Chemical fungicides have reduced Fusarium head blight (FHB) severity. However, by the effects of fungicide residues, they can only be used up to 30 days before time of harvest. Therefore, the development of new biofungicides that are applicable until harvest is required. In order to select plant extracts having antifungal activity against Fusarium graminearum for the control of FHB, we investigated the inhibitory effects of 225 medicinal plant extracts on spore germination of F. graminearum. Of these plant extracts, the methanol extract of Cirsium japonicum (CJ) roots showed the strongest antifungal activity. Through solvent partitioning, repeated column chromatography, and spore germination bioassay, two chemicals were purified and then their chemical structures were identified as ciryneol C (CC) and 1-heptadecene-11,13-diyne-8,9,10-triol (HD-ol) which are polyacetylene substances.

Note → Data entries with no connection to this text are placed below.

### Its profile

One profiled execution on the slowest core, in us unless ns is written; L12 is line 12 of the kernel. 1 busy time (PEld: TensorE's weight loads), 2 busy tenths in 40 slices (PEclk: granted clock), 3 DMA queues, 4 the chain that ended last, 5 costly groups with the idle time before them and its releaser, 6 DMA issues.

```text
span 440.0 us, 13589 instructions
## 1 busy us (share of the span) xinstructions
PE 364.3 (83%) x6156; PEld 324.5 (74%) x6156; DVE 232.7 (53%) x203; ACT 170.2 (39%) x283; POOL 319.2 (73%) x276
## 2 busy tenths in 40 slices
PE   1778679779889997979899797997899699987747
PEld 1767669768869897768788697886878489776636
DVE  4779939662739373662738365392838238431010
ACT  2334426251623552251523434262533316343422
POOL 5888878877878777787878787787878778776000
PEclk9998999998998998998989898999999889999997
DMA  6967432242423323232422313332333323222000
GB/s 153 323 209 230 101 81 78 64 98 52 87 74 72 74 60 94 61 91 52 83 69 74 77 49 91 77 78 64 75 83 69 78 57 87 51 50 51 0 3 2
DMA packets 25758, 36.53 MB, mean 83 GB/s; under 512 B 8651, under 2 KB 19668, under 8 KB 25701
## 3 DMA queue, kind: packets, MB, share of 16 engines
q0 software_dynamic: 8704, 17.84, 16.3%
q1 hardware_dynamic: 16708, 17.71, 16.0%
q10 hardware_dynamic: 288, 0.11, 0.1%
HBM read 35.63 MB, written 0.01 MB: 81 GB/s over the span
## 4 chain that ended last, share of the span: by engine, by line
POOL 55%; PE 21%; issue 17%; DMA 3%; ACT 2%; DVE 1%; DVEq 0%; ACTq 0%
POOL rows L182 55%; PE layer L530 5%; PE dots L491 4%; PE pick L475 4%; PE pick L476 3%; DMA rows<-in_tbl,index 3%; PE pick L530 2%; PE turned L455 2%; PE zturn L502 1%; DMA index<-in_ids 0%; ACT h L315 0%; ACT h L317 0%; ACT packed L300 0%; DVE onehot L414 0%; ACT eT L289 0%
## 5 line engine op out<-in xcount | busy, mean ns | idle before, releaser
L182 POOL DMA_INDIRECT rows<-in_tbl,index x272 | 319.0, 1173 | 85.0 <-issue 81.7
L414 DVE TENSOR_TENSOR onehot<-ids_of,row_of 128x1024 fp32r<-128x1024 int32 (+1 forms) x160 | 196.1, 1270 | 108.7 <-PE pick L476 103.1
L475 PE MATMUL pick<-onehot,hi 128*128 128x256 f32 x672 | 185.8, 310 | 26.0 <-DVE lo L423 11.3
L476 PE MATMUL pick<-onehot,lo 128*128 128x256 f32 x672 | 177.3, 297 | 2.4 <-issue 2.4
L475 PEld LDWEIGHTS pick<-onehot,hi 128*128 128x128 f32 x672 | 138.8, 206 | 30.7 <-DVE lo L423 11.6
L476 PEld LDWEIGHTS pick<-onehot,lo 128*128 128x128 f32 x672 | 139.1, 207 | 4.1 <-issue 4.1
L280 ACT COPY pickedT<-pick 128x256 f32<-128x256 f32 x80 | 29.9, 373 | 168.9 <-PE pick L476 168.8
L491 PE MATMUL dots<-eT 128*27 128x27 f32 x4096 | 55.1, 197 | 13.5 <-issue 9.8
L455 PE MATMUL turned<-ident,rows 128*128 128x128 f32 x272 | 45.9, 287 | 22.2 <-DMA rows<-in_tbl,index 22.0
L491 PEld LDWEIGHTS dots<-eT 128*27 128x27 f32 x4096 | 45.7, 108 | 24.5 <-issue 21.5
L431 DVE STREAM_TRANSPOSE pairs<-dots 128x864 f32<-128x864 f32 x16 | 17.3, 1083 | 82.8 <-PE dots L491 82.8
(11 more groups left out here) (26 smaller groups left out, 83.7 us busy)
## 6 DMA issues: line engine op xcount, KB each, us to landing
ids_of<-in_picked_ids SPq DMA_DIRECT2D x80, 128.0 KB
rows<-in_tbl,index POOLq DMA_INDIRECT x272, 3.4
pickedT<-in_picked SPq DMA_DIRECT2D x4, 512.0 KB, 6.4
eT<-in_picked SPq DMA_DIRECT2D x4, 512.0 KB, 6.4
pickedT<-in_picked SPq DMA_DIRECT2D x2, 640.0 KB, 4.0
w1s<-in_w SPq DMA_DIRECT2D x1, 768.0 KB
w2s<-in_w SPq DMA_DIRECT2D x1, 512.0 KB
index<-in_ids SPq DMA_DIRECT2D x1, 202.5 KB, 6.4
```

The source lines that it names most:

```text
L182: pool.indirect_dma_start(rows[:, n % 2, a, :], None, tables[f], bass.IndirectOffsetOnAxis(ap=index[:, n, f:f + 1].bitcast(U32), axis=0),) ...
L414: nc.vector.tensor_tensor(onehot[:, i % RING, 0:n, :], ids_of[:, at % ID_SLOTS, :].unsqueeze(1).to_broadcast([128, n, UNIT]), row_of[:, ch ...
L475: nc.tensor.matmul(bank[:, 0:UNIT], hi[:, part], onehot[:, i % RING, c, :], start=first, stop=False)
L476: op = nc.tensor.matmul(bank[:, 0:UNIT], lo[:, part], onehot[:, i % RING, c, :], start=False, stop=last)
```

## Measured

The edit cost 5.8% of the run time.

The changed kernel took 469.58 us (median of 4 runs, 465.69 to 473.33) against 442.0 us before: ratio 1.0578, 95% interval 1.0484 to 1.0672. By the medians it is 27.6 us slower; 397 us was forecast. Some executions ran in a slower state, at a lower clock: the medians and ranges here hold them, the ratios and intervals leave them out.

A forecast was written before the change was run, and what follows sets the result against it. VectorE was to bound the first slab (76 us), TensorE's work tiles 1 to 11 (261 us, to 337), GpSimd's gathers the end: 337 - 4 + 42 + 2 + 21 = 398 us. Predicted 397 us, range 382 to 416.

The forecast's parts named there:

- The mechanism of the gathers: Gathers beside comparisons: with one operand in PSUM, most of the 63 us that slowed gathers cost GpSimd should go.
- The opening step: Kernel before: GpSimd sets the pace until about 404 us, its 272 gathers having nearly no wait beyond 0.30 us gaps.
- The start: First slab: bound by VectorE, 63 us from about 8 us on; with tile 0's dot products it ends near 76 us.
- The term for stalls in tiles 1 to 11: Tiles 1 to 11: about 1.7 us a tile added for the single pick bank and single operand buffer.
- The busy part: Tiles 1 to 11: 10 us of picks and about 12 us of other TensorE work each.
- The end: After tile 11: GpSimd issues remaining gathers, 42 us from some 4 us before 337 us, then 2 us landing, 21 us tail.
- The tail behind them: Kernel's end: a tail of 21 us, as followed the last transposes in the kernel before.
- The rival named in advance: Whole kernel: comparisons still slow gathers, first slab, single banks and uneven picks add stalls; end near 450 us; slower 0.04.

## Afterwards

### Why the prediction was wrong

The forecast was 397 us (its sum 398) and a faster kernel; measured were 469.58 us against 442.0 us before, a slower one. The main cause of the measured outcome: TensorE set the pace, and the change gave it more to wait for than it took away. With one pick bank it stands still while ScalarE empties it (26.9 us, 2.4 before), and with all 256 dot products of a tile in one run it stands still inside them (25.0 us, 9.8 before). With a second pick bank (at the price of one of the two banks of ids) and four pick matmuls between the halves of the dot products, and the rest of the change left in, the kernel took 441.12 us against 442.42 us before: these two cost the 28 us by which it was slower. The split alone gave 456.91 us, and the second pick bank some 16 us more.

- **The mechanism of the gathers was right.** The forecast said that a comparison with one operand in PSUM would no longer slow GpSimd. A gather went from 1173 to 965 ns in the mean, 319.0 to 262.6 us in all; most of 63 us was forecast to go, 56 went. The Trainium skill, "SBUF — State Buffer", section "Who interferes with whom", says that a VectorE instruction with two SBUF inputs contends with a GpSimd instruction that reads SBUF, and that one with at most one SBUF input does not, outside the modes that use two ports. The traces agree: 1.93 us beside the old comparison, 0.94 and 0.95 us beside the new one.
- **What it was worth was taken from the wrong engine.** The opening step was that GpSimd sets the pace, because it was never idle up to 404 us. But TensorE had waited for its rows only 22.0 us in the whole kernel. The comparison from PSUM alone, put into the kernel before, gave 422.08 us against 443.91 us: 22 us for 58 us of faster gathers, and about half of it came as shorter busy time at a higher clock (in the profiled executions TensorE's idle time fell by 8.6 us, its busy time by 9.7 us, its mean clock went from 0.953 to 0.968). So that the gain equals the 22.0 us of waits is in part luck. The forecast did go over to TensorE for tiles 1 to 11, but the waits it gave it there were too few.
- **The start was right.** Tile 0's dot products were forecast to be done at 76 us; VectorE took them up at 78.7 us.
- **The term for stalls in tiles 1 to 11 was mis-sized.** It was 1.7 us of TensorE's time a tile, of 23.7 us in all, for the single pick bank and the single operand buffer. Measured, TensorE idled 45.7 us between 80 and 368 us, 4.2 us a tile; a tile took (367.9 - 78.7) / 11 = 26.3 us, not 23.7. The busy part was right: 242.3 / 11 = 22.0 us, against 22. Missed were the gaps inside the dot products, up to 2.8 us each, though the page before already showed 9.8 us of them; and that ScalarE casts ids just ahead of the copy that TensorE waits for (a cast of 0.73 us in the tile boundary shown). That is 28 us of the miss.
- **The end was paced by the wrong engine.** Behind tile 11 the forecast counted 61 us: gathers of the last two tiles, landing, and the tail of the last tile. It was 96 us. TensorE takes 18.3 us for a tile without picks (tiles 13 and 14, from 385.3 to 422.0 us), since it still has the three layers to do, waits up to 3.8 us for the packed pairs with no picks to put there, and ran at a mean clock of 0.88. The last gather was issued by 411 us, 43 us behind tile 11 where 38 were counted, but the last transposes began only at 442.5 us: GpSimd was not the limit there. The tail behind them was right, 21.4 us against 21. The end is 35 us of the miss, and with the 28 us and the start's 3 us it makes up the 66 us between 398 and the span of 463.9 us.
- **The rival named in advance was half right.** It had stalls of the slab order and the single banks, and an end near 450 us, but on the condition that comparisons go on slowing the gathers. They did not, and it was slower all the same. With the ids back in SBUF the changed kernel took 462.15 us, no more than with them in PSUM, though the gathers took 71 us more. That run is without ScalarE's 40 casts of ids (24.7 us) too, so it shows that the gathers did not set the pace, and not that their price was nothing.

Two active compounds effectively inhibited the germination of F. graminearum macroconidia; HD-ol ($IC_{50}$ of $3.17{\mu}g/ml$) showed stronger spore germination inhibitory activity than that of CC ($IC_{50}$ of $28.14{\mu}g/ml$). In addition, the wettable powder type formulation of ethyl acetate extract of CJ roots suppressed the development of FHB in dose-dependent manner, with control values of 78.92% and 31.56% at 250- and 500-fold dilutions, respectively. Combining these findings suggest that the crude extract of CJ roots containing polyacetylene compounds could be used as botanical fungicide for the control of FHB.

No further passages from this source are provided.